In addition, English spends most of his days thinking about another sport: curling. If you’re just a casual Olympics watcher—perhaps you followed the action in Milan last week—you’re probably familiar with the pursuit, which has produced Olympic medals since the 1998 Olympics in Nagano, Japan. Curling, in its most basic terms, involves a “putter” pushing an approximately 40-pound stone down a 150-foot-long sheet of ice, with the goal of stopping the stone as close to the center of a target (aka “house”) at the far end of the ice. Assisting in this process are two of the shooter’s teammates, who sidestep the stone as it slides down the ice, using “brooms” as needed to reduce ice friction.
English knows a thing or two about those stones because he oversees their production process as operations manager for Kays Scotland, which has been the exclusive Olympic curling stone manufacturer since 2006. “We’re serving the whole sport,” English said of his small but mighty plant about a 45-minute drive north of Turnberry. “There’s only about 50 workers here. We’re really busy.”

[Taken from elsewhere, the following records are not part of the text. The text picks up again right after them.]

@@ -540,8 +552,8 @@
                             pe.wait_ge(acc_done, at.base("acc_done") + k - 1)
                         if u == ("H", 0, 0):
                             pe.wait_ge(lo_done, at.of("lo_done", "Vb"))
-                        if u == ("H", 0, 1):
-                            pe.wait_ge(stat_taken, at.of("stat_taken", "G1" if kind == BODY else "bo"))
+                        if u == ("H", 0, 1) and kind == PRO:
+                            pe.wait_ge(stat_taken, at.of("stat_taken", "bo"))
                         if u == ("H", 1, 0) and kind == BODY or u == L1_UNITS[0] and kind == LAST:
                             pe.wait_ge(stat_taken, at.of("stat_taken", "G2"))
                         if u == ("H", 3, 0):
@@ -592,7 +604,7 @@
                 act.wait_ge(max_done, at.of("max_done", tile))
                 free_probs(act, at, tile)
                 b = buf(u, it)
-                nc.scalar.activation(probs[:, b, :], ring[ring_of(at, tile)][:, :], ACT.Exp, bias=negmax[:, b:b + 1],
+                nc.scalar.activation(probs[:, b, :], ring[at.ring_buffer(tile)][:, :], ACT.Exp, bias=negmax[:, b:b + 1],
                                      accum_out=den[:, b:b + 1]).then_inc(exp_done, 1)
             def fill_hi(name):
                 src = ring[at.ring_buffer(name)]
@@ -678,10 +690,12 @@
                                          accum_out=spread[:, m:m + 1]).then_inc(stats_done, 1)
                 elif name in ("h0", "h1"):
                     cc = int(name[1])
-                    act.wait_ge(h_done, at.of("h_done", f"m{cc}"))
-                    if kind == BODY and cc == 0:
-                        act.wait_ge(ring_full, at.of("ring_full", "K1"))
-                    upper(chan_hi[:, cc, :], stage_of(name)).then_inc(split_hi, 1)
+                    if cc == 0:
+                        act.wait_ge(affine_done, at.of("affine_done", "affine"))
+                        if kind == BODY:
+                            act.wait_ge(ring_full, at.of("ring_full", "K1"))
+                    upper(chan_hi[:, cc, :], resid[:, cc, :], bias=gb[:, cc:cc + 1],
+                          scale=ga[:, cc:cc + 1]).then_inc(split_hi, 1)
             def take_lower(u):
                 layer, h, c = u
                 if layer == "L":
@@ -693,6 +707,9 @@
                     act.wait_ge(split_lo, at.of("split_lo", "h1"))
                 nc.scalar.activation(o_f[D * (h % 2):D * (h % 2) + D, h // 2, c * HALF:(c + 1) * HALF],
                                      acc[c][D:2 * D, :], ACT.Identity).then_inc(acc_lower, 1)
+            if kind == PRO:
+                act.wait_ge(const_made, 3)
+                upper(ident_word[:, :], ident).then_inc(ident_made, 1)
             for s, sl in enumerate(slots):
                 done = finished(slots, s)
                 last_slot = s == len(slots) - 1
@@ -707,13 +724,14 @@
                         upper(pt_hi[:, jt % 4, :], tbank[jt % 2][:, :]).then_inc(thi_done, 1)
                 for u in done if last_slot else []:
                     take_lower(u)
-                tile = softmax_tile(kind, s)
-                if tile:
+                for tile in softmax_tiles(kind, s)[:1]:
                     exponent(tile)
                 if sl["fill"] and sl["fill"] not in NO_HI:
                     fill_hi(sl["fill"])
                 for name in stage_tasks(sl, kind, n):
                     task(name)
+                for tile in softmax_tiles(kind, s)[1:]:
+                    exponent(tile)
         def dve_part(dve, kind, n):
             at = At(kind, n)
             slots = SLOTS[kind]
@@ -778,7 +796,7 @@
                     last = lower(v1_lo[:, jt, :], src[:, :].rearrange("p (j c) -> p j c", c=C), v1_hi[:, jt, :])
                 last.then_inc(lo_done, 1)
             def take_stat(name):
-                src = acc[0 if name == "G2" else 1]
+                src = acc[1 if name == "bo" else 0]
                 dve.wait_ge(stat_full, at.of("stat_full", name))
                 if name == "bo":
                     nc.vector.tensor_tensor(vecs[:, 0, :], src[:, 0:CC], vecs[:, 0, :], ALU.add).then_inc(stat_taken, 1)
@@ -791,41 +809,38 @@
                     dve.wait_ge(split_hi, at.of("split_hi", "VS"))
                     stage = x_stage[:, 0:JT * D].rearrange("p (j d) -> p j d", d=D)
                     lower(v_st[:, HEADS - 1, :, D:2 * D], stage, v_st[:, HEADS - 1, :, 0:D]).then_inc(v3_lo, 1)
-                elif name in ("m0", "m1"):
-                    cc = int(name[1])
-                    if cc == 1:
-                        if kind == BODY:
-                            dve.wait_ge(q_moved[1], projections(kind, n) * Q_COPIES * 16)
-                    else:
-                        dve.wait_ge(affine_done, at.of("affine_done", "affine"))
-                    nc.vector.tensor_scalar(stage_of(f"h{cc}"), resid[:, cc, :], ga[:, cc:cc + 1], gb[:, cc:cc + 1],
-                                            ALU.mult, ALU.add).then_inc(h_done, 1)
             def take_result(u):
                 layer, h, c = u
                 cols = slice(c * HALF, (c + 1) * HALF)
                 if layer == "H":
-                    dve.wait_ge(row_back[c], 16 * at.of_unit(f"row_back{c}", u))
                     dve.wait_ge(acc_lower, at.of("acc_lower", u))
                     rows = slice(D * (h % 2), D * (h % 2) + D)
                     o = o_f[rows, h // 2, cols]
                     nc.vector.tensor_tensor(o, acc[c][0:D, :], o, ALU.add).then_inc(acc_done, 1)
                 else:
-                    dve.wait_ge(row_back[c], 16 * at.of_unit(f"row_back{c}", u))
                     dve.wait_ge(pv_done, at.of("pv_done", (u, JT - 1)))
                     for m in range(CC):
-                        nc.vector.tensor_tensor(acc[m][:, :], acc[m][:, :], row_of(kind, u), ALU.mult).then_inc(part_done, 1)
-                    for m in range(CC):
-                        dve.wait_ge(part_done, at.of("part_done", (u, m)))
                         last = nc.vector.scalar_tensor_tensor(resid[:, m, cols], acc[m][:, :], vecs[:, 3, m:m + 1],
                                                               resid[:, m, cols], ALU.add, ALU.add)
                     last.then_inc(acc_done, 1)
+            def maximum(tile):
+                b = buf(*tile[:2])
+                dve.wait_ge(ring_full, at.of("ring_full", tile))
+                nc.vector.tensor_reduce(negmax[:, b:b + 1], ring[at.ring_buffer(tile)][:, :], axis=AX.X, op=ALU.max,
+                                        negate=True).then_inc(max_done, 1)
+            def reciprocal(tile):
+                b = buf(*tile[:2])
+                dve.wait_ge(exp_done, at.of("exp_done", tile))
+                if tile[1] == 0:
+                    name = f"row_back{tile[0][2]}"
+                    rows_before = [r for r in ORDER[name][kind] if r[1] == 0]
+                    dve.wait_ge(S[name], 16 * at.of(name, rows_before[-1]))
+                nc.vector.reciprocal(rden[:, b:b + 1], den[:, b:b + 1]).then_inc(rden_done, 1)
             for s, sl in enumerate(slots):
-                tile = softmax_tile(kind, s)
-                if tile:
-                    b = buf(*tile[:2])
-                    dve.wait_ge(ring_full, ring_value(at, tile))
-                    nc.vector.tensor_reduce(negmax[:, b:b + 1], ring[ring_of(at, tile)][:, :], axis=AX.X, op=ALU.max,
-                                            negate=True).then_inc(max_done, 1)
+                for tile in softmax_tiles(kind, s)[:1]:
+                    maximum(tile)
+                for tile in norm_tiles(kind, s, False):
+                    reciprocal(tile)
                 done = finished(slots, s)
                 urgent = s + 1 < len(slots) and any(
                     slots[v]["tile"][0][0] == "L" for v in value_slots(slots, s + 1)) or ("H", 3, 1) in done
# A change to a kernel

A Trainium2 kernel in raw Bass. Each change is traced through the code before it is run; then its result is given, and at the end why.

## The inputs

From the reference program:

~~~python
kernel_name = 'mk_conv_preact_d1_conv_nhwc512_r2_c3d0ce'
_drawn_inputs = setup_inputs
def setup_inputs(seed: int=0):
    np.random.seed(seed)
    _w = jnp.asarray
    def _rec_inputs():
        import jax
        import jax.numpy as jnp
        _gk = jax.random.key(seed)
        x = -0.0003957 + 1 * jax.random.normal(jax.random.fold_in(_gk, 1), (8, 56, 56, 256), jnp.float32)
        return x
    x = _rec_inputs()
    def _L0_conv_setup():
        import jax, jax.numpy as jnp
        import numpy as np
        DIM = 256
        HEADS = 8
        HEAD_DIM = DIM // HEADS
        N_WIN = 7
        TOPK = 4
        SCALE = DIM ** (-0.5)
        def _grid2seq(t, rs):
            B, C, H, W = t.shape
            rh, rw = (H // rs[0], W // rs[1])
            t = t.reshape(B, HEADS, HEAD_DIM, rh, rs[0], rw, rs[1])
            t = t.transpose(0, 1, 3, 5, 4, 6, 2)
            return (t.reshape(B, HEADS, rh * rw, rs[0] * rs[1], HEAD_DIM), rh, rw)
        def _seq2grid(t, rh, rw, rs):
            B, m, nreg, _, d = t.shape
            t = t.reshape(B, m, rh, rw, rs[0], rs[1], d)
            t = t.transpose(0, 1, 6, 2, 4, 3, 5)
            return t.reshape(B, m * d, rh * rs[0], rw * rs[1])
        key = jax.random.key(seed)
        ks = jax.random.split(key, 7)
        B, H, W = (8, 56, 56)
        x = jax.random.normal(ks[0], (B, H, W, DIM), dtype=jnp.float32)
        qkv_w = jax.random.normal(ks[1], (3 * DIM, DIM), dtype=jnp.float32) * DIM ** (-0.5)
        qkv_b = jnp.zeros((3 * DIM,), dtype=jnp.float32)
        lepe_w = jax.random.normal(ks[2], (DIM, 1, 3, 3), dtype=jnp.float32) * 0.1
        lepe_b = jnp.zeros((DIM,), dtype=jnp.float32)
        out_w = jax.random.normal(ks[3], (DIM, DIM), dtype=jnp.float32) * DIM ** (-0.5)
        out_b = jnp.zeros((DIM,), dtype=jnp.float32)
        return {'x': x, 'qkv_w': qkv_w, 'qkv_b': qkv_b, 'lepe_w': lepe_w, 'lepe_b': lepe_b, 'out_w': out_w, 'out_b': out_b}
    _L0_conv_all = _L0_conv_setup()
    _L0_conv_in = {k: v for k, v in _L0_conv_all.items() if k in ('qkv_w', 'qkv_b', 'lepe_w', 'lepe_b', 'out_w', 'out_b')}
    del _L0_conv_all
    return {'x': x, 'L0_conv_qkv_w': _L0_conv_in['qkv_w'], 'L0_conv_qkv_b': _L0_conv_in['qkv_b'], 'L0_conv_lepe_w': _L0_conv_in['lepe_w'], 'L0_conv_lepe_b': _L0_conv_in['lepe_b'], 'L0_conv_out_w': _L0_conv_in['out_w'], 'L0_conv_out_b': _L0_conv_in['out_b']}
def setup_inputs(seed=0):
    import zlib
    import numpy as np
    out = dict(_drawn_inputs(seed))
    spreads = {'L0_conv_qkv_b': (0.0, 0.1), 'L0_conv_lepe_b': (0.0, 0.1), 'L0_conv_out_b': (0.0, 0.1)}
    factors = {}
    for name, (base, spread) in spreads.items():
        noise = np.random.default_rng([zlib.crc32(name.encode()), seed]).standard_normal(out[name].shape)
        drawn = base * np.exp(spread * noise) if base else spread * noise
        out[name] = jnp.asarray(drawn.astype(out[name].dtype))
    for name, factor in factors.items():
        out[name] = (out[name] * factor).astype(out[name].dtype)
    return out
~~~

It will probably come as no surprise from where Kays gathers her materials for the stones: yes, Aisla Craig her good self.
The island’s Blue Hone granite is used on the edge of the stone, while its Common Green granite, which is resistant to heat transfer and chipping, makes up the body of the stone. It’s a formula Kays has spent the last 175 years or so perfecting, with granite found nowhere else on earth. The factory, which is open four days a week, produces about 12 stones a day or 48 a week at a sticker price of roughly $1,000 each (shipping not included). That may sound steep, but when you consider that most stones last about 30 years, the cost can also seem like a bargain.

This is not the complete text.